EXERCISE.
Do any lines in the data below contain "forecast"? If so, copy every one of them.

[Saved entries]
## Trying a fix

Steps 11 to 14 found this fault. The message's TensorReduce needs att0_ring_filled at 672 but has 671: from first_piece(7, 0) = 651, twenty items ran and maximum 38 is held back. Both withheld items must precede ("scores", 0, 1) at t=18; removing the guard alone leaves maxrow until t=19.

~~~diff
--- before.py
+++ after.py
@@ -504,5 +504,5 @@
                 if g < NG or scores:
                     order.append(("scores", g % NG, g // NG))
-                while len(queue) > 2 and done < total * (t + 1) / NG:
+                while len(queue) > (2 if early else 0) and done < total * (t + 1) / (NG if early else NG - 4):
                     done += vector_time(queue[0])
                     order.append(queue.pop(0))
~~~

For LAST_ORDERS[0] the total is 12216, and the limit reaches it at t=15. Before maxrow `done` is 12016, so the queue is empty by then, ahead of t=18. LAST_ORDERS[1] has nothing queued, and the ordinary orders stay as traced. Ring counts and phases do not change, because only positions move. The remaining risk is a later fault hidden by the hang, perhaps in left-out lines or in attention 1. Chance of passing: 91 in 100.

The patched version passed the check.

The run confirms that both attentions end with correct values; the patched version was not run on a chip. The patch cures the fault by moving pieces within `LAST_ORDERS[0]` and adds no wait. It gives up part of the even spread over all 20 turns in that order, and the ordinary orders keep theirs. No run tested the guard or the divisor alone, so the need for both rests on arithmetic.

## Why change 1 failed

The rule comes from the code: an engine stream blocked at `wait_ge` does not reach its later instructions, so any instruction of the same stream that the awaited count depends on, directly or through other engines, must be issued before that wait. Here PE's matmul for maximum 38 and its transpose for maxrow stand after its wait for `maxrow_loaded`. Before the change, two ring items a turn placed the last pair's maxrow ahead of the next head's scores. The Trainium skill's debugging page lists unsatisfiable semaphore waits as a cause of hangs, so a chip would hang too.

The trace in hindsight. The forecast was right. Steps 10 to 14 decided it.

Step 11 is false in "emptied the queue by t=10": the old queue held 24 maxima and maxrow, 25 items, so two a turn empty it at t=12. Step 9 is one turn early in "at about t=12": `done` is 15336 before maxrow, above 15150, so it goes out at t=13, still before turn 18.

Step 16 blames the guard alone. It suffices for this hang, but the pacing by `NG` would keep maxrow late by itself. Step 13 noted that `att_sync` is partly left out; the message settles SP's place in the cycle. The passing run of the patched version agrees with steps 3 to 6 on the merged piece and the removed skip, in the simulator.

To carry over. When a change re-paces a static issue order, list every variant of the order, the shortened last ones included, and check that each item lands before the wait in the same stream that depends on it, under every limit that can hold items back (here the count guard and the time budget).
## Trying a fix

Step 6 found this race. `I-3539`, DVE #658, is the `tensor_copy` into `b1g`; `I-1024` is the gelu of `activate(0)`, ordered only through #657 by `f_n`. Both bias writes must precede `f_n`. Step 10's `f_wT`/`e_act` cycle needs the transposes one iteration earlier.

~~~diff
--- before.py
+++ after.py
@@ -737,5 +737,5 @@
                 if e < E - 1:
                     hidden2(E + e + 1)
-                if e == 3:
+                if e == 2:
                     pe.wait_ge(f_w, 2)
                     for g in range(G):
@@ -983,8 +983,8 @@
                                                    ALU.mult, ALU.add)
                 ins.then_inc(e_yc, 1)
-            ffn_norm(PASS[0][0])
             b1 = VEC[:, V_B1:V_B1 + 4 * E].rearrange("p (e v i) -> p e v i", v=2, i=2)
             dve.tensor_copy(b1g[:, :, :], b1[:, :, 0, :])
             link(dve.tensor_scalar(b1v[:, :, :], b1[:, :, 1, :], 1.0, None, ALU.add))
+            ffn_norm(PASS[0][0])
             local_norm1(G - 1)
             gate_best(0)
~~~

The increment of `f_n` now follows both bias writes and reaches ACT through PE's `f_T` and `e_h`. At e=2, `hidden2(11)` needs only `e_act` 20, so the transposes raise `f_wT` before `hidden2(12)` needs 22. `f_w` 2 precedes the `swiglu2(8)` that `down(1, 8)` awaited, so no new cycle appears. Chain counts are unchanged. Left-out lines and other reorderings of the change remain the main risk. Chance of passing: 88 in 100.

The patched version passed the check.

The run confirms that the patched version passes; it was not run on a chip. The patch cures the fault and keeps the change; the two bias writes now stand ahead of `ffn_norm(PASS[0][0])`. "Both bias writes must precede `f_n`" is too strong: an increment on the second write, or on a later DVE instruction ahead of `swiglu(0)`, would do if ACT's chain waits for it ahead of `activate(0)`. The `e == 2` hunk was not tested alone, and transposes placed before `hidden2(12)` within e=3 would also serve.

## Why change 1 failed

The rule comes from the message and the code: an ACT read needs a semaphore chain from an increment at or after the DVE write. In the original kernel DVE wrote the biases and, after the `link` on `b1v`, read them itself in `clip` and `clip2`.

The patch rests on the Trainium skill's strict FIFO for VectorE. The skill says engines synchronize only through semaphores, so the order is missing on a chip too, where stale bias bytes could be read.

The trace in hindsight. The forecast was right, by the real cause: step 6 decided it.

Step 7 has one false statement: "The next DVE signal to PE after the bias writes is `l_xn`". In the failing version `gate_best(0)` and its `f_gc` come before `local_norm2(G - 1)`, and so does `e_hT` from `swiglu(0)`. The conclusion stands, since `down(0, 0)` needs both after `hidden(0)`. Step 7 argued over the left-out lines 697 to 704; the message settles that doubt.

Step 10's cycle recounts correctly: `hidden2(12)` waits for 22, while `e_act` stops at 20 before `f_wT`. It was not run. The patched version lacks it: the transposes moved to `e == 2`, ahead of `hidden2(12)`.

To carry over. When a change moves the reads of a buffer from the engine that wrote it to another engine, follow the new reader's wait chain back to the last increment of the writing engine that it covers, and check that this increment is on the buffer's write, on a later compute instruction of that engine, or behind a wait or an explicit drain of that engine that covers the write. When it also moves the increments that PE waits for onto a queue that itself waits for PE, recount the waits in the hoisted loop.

REPLY.
The trace in hindsight. The forecast was right. Steps 10 to 14 decided it.
The trace in hindsight. The forecast was right, by the real cause: step 6 decided it.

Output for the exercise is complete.